▶ _GIVEN INFORMATION_:
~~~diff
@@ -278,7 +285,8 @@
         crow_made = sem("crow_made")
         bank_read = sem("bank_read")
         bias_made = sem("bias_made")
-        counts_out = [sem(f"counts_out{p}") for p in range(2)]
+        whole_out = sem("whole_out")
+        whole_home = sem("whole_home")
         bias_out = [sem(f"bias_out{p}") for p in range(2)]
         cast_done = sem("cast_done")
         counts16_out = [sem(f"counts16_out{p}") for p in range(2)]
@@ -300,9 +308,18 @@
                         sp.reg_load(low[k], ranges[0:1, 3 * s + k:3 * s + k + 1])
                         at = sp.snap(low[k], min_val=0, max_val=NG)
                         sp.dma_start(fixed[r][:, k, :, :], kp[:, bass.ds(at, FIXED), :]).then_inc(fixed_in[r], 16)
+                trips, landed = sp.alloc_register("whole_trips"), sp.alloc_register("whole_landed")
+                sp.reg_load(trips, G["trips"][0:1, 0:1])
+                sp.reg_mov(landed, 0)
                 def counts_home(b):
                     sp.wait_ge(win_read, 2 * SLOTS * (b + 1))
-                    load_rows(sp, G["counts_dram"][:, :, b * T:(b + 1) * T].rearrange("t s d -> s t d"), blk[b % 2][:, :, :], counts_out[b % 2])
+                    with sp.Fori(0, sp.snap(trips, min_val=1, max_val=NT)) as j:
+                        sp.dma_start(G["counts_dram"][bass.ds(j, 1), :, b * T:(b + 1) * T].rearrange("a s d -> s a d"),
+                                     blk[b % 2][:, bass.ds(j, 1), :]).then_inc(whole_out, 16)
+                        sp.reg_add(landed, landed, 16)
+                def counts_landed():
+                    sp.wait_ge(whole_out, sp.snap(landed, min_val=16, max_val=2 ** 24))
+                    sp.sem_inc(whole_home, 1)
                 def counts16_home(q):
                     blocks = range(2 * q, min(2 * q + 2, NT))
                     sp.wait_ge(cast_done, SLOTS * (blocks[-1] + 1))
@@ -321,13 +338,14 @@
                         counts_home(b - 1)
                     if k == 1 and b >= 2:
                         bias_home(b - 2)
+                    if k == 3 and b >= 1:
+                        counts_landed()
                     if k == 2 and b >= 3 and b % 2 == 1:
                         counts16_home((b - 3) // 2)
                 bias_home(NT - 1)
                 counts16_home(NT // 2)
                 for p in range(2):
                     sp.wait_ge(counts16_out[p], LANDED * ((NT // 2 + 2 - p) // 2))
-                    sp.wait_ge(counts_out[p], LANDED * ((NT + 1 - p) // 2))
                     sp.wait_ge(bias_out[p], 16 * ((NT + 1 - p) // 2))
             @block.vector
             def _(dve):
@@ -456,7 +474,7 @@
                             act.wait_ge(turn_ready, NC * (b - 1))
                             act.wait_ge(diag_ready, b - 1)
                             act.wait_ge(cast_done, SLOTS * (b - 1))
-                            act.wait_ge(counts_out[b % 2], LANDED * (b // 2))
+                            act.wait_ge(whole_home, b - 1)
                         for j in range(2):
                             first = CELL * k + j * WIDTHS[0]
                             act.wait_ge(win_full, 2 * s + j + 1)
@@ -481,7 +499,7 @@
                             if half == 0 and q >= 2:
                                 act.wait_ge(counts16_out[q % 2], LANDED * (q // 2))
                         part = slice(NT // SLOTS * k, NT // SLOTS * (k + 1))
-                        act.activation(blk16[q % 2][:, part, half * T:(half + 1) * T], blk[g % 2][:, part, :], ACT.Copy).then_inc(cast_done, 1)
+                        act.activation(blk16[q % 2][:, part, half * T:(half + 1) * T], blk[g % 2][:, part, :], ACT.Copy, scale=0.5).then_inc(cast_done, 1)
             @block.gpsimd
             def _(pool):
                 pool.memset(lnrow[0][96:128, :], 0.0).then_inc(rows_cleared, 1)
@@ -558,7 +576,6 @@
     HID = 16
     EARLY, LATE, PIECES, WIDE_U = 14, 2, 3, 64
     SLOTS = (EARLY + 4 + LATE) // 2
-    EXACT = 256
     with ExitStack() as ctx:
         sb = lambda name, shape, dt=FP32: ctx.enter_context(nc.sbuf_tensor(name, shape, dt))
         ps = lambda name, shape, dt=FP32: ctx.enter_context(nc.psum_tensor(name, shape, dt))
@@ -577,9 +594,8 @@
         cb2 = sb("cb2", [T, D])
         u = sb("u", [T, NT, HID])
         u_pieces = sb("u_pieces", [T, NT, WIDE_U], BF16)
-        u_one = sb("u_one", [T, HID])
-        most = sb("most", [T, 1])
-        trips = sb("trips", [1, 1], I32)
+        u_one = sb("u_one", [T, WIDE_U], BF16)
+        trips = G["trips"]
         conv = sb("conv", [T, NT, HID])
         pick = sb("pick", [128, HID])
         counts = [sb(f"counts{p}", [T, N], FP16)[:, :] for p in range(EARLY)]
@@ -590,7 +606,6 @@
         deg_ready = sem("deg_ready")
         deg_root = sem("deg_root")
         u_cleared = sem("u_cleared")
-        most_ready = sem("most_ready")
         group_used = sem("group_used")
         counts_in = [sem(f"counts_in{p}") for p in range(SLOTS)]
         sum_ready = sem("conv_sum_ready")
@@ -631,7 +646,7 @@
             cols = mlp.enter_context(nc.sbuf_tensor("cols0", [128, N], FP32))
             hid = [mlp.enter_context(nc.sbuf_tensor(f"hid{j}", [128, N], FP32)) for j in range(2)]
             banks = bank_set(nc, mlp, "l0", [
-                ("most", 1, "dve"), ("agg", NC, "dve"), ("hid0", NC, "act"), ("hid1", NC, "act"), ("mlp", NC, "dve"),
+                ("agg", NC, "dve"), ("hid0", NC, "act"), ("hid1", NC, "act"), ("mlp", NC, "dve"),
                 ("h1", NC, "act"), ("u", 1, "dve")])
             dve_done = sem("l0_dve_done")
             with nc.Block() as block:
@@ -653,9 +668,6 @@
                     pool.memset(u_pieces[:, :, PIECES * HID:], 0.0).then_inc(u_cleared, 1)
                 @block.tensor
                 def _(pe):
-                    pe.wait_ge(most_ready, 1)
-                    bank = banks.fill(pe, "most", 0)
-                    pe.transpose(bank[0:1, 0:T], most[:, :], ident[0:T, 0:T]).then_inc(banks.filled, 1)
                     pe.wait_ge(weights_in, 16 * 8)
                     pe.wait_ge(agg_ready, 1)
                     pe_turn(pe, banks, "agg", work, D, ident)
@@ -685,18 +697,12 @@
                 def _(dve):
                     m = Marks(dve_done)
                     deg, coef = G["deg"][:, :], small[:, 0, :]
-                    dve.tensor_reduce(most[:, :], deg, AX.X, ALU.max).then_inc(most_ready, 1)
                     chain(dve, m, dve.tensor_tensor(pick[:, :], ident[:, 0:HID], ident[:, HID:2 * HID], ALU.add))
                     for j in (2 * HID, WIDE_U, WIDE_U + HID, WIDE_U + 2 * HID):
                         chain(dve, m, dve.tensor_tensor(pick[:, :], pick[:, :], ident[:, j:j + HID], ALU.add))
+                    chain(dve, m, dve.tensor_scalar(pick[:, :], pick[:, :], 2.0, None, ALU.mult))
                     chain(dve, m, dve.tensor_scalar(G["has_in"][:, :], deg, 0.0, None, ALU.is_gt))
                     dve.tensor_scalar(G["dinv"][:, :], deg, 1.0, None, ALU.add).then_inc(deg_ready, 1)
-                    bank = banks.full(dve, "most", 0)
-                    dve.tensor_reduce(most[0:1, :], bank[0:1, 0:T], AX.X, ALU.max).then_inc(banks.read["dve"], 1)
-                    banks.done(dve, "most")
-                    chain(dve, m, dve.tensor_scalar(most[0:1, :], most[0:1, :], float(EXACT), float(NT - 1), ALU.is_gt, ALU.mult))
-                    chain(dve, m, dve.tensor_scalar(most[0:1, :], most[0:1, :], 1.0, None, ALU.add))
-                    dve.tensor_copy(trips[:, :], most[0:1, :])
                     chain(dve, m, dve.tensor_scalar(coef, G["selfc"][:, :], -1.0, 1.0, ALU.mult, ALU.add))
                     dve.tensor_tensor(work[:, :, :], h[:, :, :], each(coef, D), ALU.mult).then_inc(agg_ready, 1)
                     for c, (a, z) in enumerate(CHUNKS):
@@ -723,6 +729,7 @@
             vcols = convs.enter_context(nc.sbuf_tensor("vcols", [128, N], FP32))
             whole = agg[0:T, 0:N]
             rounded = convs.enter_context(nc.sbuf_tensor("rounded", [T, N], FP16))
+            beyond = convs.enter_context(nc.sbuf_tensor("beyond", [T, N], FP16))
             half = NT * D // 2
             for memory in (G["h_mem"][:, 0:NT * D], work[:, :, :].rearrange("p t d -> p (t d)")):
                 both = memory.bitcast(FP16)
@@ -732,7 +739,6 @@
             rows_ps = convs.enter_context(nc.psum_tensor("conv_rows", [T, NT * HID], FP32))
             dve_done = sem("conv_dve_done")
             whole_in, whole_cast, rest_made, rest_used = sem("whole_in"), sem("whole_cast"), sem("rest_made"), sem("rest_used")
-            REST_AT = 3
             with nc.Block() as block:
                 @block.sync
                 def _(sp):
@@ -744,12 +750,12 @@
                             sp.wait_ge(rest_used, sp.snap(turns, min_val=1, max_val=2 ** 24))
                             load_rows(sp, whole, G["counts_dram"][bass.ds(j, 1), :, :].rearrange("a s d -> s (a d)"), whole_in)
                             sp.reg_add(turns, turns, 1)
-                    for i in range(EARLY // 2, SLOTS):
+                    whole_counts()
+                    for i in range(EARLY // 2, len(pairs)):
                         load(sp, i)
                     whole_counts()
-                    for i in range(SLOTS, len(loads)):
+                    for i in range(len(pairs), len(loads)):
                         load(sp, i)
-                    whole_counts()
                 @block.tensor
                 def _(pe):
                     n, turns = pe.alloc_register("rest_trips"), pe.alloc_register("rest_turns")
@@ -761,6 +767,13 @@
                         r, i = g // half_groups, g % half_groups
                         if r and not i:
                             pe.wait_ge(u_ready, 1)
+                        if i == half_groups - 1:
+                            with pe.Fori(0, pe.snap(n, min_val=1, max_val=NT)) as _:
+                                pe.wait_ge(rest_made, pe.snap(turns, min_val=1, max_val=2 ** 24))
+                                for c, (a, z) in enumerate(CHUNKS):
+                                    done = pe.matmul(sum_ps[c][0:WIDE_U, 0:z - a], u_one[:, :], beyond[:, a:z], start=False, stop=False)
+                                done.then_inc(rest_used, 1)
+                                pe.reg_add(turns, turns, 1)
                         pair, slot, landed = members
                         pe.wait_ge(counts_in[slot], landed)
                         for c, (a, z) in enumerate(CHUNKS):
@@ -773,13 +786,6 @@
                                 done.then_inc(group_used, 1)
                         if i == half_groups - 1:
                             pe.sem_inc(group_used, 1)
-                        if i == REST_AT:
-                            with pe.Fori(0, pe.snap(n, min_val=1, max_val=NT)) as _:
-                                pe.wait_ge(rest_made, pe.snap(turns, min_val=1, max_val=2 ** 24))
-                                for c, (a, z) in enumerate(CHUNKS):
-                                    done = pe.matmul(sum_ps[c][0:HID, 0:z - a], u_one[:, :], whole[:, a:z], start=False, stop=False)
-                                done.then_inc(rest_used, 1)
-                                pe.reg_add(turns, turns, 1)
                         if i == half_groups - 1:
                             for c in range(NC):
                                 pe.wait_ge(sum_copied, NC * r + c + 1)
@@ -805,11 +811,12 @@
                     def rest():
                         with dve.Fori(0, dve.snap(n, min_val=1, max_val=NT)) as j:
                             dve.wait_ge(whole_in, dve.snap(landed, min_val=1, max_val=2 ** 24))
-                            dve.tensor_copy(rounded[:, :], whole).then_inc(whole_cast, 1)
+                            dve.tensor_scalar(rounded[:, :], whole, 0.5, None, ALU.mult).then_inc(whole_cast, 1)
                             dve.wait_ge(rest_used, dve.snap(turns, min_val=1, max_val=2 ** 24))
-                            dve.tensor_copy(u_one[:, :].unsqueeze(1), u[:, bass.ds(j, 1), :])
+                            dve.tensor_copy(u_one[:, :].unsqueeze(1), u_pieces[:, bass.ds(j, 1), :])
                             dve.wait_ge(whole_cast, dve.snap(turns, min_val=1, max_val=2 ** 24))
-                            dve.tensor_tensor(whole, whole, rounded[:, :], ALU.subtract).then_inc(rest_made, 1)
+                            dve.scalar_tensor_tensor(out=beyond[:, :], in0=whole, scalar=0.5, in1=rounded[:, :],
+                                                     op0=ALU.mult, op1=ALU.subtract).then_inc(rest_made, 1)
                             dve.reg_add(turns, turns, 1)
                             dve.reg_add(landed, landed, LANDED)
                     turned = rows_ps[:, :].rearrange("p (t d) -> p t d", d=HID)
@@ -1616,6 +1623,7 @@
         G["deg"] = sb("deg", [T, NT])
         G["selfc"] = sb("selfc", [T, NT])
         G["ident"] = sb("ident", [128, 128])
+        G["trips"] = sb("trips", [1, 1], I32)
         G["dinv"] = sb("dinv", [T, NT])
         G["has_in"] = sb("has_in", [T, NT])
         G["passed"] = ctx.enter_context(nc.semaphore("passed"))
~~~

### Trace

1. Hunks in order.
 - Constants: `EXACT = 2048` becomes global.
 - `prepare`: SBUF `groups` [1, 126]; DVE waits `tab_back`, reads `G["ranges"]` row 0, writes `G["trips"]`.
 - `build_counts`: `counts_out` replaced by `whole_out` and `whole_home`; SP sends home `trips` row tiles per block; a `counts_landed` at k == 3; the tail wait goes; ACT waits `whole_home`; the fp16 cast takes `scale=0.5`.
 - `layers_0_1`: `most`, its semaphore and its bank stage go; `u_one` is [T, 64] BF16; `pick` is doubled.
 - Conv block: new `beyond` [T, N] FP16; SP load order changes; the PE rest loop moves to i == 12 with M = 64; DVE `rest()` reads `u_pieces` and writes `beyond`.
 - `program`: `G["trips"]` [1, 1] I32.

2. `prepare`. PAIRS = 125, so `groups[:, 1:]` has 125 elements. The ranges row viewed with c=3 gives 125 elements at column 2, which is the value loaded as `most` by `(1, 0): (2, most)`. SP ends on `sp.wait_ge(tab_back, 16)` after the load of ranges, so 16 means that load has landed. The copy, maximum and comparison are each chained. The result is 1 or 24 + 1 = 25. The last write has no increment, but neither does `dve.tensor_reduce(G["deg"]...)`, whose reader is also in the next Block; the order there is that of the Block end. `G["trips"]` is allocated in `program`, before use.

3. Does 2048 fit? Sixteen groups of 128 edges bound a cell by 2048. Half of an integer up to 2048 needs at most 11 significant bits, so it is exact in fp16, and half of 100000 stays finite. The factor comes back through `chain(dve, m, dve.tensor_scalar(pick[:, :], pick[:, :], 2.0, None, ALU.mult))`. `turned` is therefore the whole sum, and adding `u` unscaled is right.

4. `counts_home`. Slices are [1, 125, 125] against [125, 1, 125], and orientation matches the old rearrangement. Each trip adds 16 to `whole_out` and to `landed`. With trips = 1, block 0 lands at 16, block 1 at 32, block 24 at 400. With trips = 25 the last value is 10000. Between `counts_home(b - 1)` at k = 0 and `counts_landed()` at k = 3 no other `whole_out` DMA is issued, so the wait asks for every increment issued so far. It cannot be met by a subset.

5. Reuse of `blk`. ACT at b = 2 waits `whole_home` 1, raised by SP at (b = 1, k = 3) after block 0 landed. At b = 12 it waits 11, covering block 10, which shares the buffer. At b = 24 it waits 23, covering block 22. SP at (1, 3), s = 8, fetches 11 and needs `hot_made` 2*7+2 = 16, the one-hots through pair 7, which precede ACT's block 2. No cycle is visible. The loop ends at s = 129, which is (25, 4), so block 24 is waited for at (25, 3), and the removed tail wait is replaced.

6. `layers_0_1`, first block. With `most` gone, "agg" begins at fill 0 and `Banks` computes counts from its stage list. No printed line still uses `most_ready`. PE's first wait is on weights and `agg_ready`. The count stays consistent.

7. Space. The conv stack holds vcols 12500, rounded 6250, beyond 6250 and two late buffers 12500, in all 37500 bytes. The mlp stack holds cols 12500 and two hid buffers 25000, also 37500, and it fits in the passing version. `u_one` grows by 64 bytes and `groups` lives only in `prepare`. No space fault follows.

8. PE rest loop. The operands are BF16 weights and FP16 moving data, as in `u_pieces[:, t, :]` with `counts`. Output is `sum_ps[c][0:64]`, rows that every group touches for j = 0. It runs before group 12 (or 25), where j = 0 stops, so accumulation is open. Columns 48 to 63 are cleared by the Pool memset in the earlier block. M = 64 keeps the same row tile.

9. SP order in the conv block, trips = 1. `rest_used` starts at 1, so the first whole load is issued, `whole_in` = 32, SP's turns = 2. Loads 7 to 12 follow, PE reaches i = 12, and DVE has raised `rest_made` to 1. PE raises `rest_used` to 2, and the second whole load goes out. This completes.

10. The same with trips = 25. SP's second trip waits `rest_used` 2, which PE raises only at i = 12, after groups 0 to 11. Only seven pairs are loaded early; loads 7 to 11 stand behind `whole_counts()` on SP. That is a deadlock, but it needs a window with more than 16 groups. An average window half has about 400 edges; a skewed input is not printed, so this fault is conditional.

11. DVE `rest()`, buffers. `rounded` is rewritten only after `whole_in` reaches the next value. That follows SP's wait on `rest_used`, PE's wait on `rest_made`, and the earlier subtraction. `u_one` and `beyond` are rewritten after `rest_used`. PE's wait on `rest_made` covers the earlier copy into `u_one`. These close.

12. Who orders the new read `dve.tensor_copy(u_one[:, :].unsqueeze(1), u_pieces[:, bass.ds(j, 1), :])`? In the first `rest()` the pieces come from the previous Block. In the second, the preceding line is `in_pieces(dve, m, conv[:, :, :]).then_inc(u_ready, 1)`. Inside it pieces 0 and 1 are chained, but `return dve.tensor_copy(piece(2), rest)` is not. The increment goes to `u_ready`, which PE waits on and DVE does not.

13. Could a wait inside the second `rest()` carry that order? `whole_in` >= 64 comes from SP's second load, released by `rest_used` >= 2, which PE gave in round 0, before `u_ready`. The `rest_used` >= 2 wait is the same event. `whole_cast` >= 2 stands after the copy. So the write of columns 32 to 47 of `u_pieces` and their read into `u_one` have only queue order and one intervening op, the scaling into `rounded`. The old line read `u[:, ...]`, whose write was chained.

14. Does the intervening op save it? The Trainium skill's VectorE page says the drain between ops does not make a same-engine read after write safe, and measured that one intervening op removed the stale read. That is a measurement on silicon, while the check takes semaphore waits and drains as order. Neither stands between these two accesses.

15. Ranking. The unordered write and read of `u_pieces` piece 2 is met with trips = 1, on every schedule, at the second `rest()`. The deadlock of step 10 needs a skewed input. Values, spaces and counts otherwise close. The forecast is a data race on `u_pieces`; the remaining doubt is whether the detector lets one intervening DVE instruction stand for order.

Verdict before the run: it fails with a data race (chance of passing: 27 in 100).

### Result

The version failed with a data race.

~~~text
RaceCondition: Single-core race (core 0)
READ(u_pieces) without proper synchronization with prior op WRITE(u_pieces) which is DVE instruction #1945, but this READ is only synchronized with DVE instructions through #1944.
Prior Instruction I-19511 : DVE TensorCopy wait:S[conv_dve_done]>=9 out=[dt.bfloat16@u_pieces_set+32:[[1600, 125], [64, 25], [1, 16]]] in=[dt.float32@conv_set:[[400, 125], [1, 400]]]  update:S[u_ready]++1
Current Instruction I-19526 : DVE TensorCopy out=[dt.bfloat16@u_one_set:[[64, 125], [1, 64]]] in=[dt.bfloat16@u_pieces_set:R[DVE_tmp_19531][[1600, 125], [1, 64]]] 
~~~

▶ _EXERCISE AIM_: Go through the material above, find each line with the string "writes", and copy it.

▶ _RESPONSE_:
 - `prepare`: SBUF `groups` [1, 126]; DVE waits `tab_back`, reads `G["ranges"]` row 0, writes `G["trips"]`.
 - Conv block: new `beyond` [T, N] FP16; SP load order changes; the PE rest loop moves to i == 12 with M = 64; DVE `rest()` reads `u_pieces` and writes `beyond`.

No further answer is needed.